Beyond Ball-Sack Weight and Hormones
Plenty of sports aren't about aggression, power, or drive. Many are finesse sports where calmness and steady nerves rule – things like sharpshooting, archery, or golf. Sex might serve these activities well. There are also instances when an athlete might want to quell aggression, as in exceptionally aggressive boxers who want to avoid killing someone, ala Mike Tyson.

Conversely, prolonged abstinence might fuel frustration and, ipso facto, aggression, which in many sports can lead to better results. This is half of the "inverted U" sports psychology hypothesis. Lack of sex equals better performance, while sexual fulfillment can reduce the desire for sports success. In primal terms, why work hard for the rewards of victory, i.e., nookie, if you've already had some nookie?

What About Weight Training?
There's a faction of trainers and scientists that believe that weight training keeps testosterone levels steady and thus makes lifters immune to the alleged T-robbing effects of sex. Maybe, but a decent amount of research shows that weightlifting causes a decline in testosterone levels, sometimes for a couple of days, post-workout.

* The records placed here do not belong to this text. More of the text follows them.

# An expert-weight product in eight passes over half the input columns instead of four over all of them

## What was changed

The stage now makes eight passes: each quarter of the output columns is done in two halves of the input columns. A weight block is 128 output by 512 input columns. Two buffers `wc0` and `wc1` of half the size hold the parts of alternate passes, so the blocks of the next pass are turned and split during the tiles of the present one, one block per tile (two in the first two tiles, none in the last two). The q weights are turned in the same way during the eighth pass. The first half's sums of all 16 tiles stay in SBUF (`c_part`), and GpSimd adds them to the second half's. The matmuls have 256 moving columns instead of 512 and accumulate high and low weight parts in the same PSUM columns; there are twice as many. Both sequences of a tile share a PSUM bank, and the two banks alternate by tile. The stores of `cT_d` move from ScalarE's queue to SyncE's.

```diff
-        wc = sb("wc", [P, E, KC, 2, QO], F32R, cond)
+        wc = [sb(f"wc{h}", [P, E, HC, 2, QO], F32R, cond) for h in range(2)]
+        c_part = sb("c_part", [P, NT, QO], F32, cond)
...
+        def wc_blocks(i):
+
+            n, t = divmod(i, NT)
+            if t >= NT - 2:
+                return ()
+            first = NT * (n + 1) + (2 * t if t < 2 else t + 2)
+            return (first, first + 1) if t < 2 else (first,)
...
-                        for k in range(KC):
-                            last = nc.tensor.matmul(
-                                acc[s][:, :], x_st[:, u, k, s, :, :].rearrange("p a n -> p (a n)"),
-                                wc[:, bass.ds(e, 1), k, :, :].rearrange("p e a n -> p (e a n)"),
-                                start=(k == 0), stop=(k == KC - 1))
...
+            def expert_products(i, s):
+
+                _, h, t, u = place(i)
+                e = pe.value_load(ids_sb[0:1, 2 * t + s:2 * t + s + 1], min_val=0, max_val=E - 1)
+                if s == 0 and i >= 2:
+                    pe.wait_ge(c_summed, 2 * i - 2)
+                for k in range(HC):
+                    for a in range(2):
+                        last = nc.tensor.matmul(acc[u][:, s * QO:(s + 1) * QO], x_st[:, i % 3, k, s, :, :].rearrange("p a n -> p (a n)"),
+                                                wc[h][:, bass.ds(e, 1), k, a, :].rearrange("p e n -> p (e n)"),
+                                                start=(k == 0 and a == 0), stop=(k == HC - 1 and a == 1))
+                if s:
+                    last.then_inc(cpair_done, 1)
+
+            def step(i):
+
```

Of course, this might stem from the steroid receptors actually "sopping up" a lot of serum testosterone, thus making it look like the blood sample of a lifter is testosterone sparse.

Regardless, it seems that non-competitive lifters and strength athletes shouldn't pay much attention to the sex and performance issue, anyhow, unless they're preparing for an especially heavy lifting day or are hoping to break some personal records.

It may be different for strength athletes who compete, though. In their case, they're probably asking the same questions as any other competitive athlete: to screw or not to screw?

To Screw or Not to Screw?
If we consider the research, what we know about hormones, what we know about the emotional consequences of sex and the inherent variables of individual sports, we can come up with the following generalizations about sex before competition or even a hard training session:

If you're involved in a sport where calmness and a steady hand is paramount, sex in the hours before competition might give you an advantage.
If you're involved in a sport where aggression and hatred of your opponent is the equivalent to a performance-enhancing drug, then abstinence might give you an advantage. (And by abstinence, I'm talking about days or weeks.)

However, if you can't help yourself and the lure of the animal is just too strong, probably try to refrain from sex – at least Flying Wallenda sex – for at least 10 hours before competition.
Maybe the most logical advice comes from the late Casey Stengel, who expressed that it wasn't so much the sex that weakened athletes, but staying up all night looking for it. Even more salient is an athlete's individual beliefs. If they believe that sex will affect their performance, it invariably will.


References:
  1. Exton, M.S., et al., "Endocrine response to masturbation-induced orgasm in healthy men following a 3-week sexual abstinence," World J Urol, 2001. 19(5): p. 377-382.
  2. Jiang, M., "Periodic changes in serum testosterone levels after ejaculation in men." Sheng Li Xue Bao, 2002. 54(6): p. 535-538.
  3. Stefani, Laura, et al."Sexual Activity before Sports Competition: A Systematic Review," Frontiers in Physiology, 21 June, 2016.
  4. Sztajzel, J., et al., "Effect of sexual activity on cycle ergometer stress test parameters, on plasmatic testosterone levels and on concentration capacity. A study in high-level male athletes performed in the laboratory," J Sports Med Phys Fitness, 2000. 40(3): p 233-239.